Раньше или позже повсюду (где возможно обследование) в городах утверждалось более разнообразное питание, по крайней мере более разнообразное, чем в деревне. В Париже, где, как мы говорили, уровень потребления около 1780 г. установился на уровне примерно 2 тыс. калорий, зерновые составляли лишь 58 % их общего количества, т. е. что-то около фунта хлеба в день114. Это, впрочем, соответствует и более ранним, и более поздним цифрам, дающим для среднего хлебного рациона парижанина: 540 г в 1637 г., 556-в 1728–1730 гг., 462-в 1770., 587-в 1788 г., 463-в 1810 г., 500-в 1820 г. и 493 г в 1854 г.115 Конечно, точность этих величин не гарантирована, как не гарантирована цифра 180 кг на человека, до которой, согласно довольно спорному расчету, по-видимому, поднялось в начале XVII в. годовое потребление в Венеции116. Но по другим данным можно предположить существование в Венеции хорошо оплачиваемого и требовательного трудящегося класса и наличие у зажиточных людей дорогостоящих привычек, присущих горожанам «со стажем».

В целом нет никакого сомнения, что деревня потребляла хлеб в гораздо большей степени, чем город, притом по самым низким нормам шкалы потребления городских рабочих. В 1782 г., по словам Леграна д’Осси, потребление чернорабочего или крестьянина во Франции достигало 2–3 фунтов хлеба в день; «но тот, у кого есть другая еда^не потребляет его в таком количестве». Однако еще сегодня в Южной Италии можно увидеть на строительной площадке рабочих, обедающих огромной круглой буханкой хлеба с добавлением чуть ли не в качестве приправы нескольких помидоров и луковиц; знаменательно самое их название: companatico — то, что едят вместе с хлебом.

Бюджет семьи каменщика в Берлине около 1800 г.

Напрашивается сравнение с вычисленными цифрами средних затрат парижанина на продовольствие в 1788 и 1854 гг. (с. 148). Хлеб составляет здесь намного больше 50 % затрат семьи на еду — огромная доля, если учитывать относительные цены на зерновые. Таким образом, здесь перед нами точный образец того, каким мог быть однообразным и бедным режим питания. (По данным В. Абеля.)

Это торжество хлеба проистекало, разумеется, из того, что при равной калорийности зерно (а также и спирт из зерна, как добавляет польский историк, желая мимоходом оправдать склонность крестьян своей страны не только есть, но и пить свое зерно117) было относительно самой недорогой пищей. Около 1780 г. оно стоило в 11 раз дешевле мяса, в 65 раз дешевле свежей морской рыбы, в 9 раз дешевле рыбы речной, втрое дешевле соленой рыбы, вшестеро дешевле яиц, втрое дешевле животного и растительного масла… В бюджете же среднего парижанина, рассчитанном для 1788 и 1854 гг., хлеб, первый источник энергии, стоит лить на третьем месте среди затрат, после мяса и вина, составляя в обоих случаях 17 % всех расходов118.

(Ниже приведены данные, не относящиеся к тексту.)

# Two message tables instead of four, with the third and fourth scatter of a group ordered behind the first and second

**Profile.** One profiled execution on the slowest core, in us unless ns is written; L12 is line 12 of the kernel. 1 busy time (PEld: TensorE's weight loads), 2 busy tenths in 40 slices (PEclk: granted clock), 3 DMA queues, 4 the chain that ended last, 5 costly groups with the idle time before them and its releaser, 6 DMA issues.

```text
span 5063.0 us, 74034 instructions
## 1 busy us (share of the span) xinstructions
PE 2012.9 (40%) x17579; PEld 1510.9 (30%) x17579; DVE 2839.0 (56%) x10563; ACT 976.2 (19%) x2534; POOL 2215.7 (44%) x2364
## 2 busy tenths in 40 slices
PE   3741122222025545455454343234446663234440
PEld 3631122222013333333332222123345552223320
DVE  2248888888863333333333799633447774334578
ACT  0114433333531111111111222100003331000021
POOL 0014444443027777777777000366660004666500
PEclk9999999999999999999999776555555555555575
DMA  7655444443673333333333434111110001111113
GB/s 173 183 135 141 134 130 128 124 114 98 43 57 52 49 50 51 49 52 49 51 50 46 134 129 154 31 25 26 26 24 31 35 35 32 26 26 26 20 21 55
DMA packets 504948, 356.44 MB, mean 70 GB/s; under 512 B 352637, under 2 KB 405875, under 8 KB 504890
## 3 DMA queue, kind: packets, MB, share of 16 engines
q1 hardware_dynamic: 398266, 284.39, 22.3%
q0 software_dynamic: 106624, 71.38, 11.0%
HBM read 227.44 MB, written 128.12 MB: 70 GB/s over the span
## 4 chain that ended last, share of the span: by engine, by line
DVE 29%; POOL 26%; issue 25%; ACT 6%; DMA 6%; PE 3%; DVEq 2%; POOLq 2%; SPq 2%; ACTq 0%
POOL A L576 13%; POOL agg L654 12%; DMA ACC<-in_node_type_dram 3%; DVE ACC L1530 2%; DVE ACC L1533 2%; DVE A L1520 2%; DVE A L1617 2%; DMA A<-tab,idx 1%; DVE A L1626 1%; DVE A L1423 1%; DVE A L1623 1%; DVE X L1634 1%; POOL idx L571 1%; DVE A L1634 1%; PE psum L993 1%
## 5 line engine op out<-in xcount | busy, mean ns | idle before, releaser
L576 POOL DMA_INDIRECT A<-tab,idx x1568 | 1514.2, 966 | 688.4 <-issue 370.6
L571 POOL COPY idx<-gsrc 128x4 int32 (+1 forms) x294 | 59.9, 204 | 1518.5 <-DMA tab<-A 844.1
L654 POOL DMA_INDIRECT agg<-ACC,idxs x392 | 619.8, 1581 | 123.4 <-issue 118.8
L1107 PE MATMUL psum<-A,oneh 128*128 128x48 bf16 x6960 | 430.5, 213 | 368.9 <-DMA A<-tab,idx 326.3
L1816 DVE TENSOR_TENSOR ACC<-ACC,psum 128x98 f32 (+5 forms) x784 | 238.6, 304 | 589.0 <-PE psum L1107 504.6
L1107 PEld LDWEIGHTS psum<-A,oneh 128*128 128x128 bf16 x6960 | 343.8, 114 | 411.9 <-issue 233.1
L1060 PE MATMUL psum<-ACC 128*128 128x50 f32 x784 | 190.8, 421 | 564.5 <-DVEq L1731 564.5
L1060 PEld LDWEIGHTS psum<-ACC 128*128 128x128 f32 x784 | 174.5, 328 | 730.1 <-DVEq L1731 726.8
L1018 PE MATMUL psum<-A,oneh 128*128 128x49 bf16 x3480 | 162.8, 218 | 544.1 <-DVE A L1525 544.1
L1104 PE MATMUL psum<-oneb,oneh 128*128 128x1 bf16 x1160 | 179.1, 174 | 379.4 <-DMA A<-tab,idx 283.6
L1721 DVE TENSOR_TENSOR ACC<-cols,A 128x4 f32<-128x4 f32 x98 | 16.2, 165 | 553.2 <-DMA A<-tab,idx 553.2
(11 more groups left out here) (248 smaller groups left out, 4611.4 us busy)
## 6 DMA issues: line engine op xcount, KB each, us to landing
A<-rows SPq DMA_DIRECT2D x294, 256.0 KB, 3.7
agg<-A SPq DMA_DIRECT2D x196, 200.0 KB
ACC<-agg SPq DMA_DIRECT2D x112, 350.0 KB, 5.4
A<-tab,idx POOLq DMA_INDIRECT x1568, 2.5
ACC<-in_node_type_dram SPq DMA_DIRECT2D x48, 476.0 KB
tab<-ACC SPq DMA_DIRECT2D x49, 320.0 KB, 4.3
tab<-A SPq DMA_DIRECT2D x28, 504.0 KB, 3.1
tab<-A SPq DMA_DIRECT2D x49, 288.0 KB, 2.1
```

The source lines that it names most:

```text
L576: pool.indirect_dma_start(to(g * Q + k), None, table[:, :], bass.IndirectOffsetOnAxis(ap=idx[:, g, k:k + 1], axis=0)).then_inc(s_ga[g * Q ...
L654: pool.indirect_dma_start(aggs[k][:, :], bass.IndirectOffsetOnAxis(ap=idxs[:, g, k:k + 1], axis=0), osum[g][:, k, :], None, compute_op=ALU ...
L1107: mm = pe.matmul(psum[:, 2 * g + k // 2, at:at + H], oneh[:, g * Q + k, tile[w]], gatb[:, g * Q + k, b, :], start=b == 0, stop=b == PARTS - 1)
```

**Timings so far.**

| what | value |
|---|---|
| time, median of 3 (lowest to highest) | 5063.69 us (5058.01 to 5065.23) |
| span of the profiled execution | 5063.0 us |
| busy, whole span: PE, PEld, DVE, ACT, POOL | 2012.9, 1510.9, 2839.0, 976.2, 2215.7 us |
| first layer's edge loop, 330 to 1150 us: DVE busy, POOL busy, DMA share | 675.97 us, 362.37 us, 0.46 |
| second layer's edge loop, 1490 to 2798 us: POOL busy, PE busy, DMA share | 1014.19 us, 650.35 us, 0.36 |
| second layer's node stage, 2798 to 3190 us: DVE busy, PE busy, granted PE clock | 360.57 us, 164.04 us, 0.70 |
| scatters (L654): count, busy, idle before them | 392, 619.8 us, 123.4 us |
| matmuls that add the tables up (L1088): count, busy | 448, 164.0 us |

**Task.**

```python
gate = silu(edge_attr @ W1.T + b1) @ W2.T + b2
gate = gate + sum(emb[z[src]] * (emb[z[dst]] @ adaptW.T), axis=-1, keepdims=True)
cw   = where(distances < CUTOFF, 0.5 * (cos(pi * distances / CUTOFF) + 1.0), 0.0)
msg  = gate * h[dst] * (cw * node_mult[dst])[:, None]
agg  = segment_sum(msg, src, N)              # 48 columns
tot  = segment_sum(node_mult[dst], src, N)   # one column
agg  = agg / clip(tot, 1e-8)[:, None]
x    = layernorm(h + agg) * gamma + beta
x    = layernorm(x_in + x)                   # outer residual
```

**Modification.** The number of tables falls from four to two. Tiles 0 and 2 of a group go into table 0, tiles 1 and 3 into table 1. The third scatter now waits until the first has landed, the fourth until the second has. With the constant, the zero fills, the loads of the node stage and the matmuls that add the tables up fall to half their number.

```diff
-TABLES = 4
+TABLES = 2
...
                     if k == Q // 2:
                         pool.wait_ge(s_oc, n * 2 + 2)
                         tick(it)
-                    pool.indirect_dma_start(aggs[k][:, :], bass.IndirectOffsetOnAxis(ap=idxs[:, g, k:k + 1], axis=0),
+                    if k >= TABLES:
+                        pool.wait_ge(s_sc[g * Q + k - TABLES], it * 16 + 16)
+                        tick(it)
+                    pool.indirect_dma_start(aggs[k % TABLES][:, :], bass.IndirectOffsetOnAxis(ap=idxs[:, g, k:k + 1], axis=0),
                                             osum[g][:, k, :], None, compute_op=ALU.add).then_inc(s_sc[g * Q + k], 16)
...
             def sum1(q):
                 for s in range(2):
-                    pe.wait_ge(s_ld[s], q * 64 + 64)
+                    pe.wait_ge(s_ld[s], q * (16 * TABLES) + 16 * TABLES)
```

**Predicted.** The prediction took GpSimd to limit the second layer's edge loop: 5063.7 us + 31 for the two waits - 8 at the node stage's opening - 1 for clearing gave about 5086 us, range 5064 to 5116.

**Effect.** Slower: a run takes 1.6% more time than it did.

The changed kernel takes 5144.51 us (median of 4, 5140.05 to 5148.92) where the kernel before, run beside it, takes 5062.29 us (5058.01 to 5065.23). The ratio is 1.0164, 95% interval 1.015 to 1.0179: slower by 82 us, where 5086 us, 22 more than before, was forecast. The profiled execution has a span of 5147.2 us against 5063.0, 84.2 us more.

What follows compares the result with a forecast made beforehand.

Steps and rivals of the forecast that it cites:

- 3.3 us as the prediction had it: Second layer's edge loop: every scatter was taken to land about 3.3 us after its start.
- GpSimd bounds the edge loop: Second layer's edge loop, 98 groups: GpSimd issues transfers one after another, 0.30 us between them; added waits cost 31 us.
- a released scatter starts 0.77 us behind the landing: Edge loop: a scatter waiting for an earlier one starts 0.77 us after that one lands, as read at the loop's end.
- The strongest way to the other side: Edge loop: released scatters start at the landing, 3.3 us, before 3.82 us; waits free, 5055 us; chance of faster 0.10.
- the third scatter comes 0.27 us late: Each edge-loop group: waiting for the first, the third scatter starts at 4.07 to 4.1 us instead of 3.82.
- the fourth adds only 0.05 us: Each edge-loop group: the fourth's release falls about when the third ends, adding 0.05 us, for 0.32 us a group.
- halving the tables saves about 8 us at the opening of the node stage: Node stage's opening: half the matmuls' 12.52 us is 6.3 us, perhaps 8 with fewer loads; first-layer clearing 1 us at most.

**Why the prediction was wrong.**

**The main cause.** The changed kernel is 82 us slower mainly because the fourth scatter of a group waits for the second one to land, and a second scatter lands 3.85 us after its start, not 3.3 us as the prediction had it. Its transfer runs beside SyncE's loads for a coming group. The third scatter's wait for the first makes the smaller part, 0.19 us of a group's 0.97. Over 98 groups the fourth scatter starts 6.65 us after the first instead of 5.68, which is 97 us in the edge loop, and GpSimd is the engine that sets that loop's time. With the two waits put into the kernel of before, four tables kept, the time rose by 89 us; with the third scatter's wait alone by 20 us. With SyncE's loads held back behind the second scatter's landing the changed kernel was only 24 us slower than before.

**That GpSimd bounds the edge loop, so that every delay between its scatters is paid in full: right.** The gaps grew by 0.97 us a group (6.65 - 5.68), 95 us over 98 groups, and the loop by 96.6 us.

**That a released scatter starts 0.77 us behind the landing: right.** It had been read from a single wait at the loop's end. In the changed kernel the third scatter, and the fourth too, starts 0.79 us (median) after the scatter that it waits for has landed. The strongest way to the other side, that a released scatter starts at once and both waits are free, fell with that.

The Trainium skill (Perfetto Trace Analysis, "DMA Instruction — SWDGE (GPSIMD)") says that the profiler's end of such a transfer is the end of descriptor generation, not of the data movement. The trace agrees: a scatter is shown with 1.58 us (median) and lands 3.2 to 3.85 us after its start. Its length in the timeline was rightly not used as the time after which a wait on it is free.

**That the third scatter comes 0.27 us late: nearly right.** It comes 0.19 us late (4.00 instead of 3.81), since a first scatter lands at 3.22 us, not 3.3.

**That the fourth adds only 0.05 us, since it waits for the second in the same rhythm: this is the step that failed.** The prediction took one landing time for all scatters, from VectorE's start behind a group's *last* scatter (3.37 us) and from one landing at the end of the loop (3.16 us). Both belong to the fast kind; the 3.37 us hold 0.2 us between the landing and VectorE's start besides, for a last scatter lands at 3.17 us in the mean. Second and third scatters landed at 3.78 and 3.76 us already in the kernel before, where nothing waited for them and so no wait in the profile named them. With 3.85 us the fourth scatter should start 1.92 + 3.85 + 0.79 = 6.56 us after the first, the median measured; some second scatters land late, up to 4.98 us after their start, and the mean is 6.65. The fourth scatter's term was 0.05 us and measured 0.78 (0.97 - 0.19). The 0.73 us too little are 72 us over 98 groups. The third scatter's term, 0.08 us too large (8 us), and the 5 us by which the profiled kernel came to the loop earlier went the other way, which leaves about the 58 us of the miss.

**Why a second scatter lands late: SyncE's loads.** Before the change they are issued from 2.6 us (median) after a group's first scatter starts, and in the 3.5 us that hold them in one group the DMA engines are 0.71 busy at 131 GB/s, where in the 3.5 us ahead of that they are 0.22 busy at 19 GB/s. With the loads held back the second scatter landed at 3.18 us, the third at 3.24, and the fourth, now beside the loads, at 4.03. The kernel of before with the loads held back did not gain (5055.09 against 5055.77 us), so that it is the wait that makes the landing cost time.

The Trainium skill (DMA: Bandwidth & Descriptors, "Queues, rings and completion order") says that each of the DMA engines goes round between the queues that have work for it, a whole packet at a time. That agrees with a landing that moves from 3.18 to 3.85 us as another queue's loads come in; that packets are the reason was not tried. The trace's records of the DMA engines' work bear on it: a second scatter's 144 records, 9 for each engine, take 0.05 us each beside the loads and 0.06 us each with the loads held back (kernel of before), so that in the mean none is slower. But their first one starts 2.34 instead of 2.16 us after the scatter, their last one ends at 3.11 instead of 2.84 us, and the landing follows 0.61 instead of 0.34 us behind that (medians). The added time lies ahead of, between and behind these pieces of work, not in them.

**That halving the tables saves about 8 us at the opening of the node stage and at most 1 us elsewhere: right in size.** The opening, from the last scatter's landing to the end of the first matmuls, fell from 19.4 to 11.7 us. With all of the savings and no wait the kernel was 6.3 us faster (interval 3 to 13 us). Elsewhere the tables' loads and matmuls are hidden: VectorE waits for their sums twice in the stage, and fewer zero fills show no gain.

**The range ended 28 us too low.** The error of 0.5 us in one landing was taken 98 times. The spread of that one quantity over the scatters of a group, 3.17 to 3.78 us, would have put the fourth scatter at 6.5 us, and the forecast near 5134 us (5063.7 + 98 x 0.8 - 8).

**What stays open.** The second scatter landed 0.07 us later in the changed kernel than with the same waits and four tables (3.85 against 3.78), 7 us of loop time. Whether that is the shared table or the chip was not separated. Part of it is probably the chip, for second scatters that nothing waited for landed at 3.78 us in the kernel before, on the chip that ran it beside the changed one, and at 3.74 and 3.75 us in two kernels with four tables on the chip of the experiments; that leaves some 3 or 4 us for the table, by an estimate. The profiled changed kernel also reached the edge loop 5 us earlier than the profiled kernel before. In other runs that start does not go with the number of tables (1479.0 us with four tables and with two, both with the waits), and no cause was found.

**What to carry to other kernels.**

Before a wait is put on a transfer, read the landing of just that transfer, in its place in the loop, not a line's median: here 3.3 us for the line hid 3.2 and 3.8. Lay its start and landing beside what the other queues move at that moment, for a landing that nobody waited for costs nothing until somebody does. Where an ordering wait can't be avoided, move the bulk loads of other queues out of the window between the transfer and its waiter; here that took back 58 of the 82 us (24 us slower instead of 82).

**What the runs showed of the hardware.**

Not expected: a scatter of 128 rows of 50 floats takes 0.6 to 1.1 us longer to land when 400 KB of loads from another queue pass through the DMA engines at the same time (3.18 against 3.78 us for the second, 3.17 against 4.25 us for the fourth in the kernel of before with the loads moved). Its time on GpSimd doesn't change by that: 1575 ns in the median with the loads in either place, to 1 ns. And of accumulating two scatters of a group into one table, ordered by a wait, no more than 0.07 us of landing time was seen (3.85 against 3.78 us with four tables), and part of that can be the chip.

Вот что оправдывает этот хлеб, о котором мы говорили и о котором следовало сказать столько плохого. Он был для бедняков как бы манной небесной, и «дороговизна его… служила мерой цены на прочие продукты питания». Себастьен Мерсье писал: «И вот в 1770 г. хлеб дорог третью зиму подряд. Еще с прошлого года половине крестьян пришлось прибегать к помощи благотворительности. А эта зима доведет беду до предела, потому что у тех, кто до сего времени жил, продавая свое имущество, сейчас ничего более не остается на продажу»119. Для бедняков, если не было хлеба, не было ничего. Не будем забывать эту волнующую сторону вопроса, это рабство, в котором хлеб удерживал производителей, посредников, перевозчиков, потребителей. Они постоянно пребывали в напряжении, в военной тревоге. «Хлеб, который кормит человека, был в то же время и его мучителем», — говорит, вернее, повторяет Себастьен Мерсье.